#### [Exercise prompt]
Can you return the records below exactly as they stand, but only from the first line through the one with "### What to carry to other kernels"?

#### [Source material]
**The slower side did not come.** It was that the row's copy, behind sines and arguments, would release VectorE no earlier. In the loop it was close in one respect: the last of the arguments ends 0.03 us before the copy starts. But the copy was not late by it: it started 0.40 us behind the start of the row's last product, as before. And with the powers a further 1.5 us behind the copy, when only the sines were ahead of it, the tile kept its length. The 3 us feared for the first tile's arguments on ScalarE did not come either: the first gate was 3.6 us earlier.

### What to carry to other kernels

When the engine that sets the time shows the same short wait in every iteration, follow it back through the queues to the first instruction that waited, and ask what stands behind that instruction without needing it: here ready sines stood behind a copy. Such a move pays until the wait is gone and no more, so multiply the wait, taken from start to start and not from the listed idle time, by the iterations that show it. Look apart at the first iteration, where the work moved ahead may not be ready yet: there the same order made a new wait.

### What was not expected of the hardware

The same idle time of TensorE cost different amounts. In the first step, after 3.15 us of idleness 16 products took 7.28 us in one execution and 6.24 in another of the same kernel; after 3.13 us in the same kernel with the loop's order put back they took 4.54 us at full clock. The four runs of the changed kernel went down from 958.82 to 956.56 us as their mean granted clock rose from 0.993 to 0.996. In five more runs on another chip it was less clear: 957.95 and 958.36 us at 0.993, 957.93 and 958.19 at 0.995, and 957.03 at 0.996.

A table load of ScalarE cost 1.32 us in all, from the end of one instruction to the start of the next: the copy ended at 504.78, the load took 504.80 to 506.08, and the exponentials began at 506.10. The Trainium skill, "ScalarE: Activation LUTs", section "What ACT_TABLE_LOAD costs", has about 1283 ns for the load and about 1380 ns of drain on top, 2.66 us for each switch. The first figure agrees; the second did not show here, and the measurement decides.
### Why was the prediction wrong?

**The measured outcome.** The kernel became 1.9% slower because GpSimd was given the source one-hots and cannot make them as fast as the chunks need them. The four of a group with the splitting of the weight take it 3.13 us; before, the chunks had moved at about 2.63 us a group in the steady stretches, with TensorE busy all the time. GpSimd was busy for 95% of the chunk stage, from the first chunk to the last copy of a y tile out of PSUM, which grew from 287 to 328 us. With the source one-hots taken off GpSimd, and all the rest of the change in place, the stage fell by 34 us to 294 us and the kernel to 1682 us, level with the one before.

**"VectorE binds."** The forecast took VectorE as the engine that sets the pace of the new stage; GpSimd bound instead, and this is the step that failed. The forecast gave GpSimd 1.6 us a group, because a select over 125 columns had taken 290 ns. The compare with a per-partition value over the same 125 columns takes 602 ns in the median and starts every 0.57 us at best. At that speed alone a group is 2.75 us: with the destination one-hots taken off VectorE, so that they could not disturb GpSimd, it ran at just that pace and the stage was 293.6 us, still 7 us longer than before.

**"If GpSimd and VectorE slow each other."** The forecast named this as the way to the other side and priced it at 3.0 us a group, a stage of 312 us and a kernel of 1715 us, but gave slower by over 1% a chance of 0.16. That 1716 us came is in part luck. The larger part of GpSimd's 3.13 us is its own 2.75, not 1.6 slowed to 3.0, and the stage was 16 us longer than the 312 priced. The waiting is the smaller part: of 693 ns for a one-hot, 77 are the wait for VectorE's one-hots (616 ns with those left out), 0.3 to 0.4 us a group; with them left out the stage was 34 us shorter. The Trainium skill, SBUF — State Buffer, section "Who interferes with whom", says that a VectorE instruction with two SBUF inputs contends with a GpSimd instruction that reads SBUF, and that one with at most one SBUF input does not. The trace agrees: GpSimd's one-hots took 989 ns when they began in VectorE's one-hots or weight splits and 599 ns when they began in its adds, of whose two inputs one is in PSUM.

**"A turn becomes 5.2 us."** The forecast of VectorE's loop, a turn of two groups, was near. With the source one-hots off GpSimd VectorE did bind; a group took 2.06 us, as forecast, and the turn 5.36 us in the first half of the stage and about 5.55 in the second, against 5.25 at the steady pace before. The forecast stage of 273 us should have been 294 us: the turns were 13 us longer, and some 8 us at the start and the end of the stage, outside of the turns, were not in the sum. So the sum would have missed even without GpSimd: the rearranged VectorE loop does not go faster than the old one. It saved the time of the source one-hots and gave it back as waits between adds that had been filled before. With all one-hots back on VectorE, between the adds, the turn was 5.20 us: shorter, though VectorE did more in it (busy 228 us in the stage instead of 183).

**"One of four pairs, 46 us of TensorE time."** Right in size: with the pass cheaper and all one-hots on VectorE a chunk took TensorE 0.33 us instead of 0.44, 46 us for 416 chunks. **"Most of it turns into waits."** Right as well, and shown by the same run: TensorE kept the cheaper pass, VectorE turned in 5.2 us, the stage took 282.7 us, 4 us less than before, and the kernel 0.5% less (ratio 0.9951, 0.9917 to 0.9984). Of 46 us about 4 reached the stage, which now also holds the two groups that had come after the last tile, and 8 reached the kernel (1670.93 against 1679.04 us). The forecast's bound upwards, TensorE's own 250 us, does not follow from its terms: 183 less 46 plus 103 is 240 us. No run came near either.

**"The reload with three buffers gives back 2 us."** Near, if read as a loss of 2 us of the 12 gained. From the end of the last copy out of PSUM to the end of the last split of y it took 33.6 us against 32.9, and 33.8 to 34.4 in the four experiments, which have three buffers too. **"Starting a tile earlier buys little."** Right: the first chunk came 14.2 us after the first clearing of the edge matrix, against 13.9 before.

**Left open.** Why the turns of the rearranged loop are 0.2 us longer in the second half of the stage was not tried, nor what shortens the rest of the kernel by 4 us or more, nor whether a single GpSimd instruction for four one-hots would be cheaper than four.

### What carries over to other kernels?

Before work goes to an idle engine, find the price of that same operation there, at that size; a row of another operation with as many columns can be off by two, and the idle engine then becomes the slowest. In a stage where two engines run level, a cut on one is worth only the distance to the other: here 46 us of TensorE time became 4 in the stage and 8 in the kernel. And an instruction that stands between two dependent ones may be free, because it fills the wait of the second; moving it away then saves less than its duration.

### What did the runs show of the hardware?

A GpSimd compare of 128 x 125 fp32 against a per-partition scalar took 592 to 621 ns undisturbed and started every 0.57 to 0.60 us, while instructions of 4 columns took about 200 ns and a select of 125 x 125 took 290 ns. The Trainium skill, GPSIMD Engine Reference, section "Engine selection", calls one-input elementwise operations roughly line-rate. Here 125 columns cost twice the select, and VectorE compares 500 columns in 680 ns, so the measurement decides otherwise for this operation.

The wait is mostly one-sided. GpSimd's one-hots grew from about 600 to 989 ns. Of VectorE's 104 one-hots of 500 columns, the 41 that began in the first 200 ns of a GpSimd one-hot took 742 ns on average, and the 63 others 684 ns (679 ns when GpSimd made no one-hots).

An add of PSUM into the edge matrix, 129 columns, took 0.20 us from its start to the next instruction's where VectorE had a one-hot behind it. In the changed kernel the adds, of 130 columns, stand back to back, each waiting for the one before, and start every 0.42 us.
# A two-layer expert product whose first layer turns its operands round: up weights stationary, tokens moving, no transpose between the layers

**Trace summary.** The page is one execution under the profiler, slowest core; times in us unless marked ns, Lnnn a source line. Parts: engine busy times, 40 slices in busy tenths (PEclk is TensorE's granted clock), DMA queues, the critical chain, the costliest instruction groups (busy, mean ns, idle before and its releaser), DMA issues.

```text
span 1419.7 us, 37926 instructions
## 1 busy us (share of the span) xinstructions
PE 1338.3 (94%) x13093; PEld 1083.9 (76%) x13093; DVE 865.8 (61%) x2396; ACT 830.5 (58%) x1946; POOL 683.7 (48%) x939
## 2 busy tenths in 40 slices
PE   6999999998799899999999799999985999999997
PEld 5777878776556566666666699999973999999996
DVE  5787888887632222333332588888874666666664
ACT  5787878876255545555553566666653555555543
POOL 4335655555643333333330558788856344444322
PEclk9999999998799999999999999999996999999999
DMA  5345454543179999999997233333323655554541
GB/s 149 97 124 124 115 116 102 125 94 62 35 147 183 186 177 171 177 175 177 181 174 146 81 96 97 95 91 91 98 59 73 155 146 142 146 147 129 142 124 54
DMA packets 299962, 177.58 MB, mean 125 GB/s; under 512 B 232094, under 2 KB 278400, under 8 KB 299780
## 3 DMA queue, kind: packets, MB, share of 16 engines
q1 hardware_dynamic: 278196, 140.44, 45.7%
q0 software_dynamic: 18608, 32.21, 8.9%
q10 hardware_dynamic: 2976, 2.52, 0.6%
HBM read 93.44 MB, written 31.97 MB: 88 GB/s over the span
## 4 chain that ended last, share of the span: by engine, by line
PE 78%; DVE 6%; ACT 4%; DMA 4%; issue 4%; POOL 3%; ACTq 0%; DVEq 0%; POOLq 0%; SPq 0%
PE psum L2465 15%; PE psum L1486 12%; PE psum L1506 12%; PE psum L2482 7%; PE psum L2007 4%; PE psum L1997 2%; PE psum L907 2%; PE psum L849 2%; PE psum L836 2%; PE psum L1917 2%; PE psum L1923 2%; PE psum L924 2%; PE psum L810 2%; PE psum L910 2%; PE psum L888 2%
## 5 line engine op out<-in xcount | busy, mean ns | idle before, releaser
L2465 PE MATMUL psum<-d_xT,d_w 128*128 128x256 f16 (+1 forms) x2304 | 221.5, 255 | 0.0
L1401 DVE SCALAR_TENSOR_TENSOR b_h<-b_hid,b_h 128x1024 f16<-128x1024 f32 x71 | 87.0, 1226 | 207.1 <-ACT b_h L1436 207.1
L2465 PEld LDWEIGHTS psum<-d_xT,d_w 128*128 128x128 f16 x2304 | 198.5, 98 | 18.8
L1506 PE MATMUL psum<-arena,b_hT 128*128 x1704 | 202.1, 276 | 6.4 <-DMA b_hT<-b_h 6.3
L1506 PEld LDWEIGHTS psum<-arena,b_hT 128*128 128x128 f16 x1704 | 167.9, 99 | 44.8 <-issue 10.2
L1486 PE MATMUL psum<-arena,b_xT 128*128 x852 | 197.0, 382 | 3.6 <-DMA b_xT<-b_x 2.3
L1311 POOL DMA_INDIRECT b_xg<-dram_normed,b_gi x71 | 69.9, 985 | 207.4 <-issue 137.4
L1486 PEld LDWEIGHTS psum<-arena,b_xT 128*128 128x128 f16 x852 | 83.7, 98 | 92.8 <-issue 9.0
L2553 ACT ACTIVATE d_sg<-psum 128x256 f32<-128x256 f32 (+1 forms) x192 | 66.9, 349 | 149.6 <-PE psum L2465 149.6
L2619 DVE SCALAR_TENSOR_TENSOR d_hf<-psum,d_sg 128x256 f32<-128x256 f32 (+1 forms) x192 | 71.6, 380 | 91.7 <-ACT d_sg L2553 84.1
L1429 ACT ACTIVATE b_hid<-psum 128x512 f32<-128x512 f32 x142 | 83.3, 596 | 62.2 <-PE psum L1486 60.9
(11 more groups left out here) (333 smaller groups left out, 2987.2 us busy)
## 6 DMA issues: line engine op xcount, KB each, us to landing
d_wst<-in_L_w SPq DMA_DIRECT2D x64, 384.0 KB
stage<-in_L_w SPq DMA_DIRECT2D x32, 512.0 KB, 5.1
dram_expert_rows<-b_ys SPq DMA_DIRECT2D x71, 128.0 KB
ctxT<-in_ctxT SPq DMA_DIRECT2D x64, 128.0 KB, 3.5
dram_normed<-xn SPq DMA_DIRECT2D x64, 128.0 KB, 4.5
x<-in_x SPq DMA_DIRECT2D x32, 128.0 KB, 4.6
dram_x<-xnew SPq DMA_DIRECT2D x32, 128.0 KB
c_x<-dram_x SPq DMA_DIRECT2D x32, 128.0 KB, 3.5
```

#### [The completed task]
**The slower side did not come.** It was that the row's copy, behind sines and arguments, would release VectorE no earlier. In the loop it was close in one respect: the last of the arguments ends 0.03 us before the copy starts. But the copy was not late by it: it started 0.40 us behind the start of the row's last product, as before. And with the powers a further 1.5 us behind the copy, when only the sines were ahead of it, the tile kept its length. The 3 us feared for the first tile's arguments on ScalarE did not come either: the first gate was 3.6 us earlier.

### What to carry to other kernels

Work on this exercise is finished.